From False Positives to Actionable Analysis
Joseph Zadeh of Splunk presented at Black Hat about his vision for the future of security operations. He discussed a model for taking action based on low-hanging-but-high-ROI fruit. We often try to model and protect against the complex and novel adversaries when, really, there are better returns to be had with less effort, such as detecting web server reconnaissance or pseudorandom domain detection:
In building defenses, Zadeh advocates for a “central nervous system” model, where we advance beyond reacting to single signals—an IDS alert, for example—and instead consider a wide variety of sensors as a whole, similar to how our biological brains process information. As we deal with an increasing volume of data and traffic, we’re rapidly approaching the point where security operations teams are bogged down by a flood of low level data without any sort of analysis provided.
Zadeh tied this “central nervous system” in with a discussion of lambda architectures, a concept developed by Nathan Marz. The short version is that it’s a genericization of reinforcement learning, as discussed earlier. A lambda architecture starts with batch analysis of archived data, and then combines that with real-time analysis to continually refine whatever black box produces the output of the system. As with the malware-detection problem above, given the rapid pace of security attack development, relying on static models and rules becomes ineffective when faced with even a moderately skilled attacker.

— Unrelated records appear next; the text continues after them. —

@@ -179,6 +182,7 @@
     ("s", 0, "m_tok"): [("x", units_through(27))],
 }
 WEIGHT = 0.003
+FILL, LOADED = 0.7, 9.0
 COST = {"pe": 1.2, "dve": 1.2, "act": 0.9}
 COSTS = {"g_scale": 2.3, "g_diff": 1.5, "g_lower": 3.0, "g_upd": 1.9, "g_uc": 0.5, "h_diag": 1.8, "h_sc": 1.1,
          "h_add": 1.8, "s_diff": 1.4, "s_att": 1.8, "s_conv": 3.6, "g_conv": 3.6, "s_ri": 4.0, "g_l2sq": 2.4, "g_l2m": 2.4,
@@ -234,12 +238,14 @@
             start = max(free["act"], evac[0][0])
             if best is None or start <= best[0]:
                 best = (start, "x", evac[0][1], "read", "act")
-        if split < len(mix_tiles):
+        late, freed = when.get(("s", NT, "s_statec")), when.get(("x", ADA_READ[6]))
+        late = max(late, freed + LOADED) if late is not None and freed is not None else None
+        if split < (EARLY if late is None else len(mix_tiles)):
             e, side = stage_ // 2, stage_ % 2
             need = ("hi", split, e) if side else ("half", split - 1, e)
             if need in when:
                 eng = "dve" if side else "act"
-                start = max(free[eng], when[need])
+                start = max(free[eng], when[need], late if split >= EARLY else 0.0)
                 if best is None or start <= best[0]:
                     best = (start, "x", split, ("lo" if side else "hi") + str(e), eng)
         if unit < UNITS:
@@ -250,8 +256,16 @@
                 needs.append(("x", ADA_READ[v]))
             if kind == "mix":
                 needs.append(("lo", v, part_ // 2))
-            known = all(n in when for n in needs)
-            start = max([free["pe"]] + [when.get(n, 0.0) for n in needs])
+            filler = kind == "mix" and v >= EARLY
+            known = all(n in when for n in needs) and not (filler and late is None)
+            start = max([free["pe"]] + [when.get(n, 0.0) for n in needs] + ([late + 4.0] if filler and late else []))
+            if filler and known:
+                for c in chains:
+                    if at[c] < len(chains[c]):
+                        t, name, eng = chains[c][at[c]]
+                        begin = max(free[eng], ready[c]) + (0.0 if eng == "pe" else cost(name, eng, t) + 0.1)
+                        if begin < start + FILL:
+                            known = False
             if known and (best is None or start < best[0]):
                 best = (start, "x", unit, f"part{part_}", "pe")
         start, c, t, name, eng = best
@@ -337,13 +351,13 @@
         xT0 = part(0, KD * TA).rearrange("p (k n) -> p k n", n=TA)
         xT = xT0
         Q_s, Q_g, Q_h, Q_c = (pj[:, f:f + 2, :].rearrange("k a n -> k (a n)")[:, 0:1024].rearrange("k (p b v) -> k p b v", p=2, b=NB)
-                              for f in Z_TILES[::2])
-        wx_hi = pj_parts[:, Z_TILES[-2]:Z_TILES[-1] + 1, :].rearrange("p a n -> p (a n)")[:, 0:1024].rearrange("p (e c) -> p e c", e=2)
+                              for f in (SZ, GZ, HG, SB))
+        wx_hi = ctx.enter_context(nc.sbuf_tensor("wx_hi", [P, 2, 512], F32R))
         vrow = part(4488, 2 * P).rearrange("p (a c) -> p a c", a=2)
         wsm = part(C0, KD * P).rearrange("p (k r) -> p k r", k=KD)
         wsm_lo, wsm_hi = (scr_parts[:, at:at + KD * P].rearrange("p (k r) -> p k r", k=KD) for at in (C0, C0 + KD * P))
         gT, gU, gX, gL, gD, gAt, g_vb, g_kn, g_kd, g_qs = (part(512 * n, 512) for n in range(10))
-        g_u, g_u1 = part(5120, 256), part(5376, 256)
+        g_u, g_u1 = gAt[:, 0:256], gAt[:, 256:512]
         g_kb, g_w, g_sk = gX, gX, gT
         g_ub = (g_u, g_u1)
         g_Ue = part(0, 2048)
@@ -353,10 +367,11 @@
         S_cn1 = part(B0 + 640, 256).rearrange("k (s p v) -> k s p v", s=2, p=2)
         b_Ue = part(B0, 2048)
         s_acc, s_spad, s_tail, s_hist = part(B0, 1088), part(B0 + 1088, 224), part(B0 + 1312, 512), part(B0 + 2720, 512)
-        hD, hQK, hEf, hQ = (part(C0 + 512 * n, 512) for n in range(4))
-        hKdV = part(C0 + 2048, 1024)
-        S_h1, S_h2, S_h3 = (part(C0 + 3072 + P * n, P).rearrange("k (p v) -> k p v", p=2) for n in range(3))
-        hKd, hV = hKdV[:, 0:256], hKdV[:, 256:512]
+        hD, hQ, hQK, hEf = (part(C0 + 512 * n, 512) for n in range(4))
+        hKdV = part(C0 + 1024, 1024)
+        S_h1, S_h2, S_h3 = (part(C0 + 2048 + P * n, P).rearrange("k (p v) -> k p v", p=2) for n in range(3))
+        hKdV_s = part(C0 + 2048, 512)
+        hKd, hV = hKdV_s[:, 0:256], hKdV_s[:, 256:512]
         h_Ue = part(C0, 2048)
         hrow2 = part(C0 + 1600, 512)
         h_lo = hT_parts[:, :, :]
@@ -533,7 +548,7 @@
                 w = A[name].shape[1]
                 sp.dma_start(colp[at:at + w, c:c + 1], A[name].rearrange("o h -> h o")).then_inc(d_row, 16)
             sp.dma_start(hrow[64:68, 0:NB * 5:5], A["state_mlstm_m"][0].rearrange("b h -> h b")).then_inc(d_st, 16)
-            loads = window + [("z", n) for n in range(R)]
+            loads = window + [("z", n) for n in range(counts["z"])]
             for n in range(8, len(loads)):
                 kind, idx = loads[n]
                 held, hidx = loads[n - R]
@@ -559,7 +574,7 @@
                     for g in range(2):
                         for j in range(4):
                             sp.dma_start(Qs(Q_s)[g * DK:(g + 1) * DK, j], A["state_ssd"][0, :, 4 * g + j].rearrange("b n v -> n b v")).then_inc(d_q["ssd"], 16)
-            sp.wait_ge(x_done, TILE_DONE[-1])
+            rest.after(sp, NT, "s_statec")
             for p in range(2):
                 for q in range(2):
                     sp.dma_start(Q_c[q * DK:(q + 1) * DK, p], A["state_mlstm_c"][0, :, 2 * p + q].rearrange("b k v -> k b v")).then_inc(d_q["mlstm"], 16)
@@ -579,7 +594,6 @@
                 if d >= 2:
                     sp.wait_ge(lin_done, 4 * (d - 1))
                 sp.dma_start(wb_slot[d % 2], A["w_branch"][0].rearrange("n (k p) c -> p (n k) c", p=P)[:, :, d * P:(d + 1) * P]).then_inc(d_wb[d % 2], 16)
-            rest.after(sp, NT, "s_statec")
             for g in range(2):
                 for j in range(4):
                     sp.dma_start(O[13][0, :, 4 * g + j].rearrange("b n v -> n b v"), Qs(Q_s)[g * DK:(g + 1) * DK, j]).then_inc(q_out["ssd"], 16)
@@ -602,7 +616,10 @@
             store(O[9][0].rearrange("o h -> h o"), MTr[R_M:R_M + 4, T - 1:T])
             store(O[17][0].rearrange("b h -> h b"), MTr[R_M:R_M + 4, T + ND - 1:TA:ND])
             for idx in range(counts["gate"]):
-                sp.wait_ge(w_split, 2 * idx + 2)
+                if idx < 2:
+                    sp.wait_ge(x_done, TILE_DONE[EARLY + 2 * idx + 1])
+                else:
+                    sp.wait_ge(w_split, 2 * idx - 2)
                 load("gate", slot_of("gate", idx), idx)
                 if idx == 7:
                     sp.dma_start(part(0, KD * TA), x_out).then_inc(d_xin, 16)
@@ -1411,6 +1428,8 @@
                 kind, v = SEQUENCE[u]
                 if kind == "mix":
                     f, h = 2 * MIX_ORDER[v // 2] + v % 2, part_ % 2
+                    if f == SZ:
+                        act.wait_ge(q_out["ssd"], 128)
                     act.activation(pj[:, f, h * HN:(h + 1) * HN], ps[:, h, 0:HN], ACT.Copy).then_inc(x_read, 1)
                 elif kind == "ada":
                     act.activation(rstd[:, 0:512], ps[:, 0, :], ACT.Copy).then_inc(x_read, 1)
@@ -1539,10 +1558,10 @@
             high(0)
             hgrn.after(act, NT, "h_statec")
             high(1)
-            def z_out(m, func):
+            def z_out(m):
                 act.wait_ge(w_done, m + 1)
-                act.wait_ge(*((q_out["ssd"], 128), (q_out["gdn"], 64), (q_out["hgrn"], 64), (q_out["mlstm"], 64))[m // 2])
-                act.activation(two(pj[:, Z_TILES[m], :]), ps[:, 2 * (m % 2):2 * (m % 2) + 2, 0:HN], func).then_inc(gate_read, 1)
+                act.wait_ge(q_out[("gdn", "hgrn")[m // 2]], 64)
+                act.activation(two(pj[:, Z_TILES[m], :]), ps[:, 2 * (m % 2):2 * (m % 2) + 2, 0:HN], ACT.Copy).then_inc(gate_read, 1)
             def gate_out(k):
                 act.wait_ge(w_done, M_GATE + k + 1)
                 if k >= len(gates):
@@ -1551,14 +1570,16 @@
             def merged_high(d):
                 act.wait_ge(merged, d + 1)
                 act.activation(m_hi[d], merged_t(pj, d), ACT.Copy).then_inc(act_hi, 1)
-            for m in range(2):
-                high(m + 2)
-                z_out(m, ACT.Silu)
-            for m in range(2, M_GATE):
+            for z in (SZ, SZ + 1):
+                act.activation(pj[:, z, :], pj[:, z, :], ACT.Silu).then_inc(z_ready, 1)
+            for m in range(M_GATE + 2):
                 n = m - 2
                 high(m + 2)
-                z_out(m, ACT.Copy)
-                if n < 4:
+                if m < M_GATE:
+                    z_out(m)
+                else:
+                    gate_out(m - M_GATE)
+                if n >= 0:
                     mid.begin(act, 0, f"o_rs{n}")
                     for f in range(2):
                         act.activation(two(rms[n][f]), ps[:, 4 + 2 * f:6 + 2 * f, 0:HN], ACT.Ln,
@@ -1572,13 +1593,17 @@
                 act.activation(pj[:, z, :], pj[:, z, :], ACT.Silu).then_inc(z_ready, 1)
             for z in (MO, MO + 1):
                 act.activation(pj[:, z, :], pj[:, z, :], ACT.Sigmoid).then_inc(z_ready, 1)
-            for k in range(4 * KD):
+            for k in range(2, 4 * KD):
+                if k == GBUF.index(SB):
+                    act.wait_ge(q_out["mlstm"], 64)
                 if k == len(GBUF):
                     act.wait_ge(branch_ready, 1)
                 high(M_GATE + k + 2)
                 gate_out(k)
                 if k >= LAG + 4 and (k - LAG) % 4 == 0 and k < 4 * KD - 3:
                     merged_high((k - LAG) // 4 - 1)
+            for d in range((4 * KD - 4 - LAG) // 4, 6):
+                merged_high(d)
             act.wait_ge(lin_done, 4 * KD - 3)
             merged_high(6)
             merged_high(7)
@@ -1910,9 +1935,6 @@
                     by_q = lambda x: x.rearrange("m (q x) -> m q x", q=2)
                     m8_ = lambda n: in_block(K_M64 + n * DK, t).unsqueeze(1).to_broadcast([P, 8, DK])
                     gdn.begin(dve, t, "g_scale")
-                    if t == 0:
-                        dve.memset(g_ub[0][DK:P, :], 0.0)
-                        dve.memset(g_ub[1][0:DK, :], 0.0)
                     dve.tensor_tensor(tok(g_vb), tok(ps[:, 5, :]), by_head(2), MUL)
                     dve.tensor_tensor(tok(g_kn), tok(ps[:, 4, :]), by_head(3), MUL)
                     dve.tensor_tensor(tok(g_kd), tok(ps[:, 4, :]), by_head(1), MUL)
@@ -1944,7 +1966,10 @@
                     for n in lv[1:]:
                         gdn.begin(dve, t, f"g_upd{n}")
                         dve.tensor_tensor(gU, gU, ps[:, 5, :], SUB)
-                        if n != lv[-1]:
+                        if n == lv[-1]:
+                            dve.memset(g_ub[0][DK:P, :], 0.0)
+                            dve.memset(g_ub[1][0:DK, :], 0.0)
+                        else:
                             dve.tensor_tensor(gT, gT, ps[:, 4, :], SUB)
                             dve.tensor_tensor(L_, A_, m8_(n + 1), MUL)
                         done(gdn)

I appreciated the forward-looking nature as a definite contrast to the talks that just presented attacks. The discussion of security ROI is an important one. I chatted with Zadeh afterward about the importance of connecting security operations and research with the business’s interests. His experience was that of frequent disconnects between the different components, which results in the technical groups going after low-ROI targets instead of the attacks that are quick to address and much more common. It’s unclear how many more major breaches it will take to change the prioritization of the security community, but, for all of our sakes, I hope we’ve already started to reconsider where we direct our efforts.
So, What Does This All Mean?
Machine learning is not a panacea for security problems, though it certainly is a hot topic in the community that deserves ongoing attention and research. That said, machine learning techniques can enable a much more comprehensive defense, especially the approach called a “moving defense” or “moving target”, where models and rules are dynamically updated based on what’s actually going on and attacking the network in question. The model of a “central nervous system” of indicators and analyzers definitely has potential to provide a much more comprehensive defense solution to help security operations teams work on protecting against actual threats rather than trudging through piles of false positives.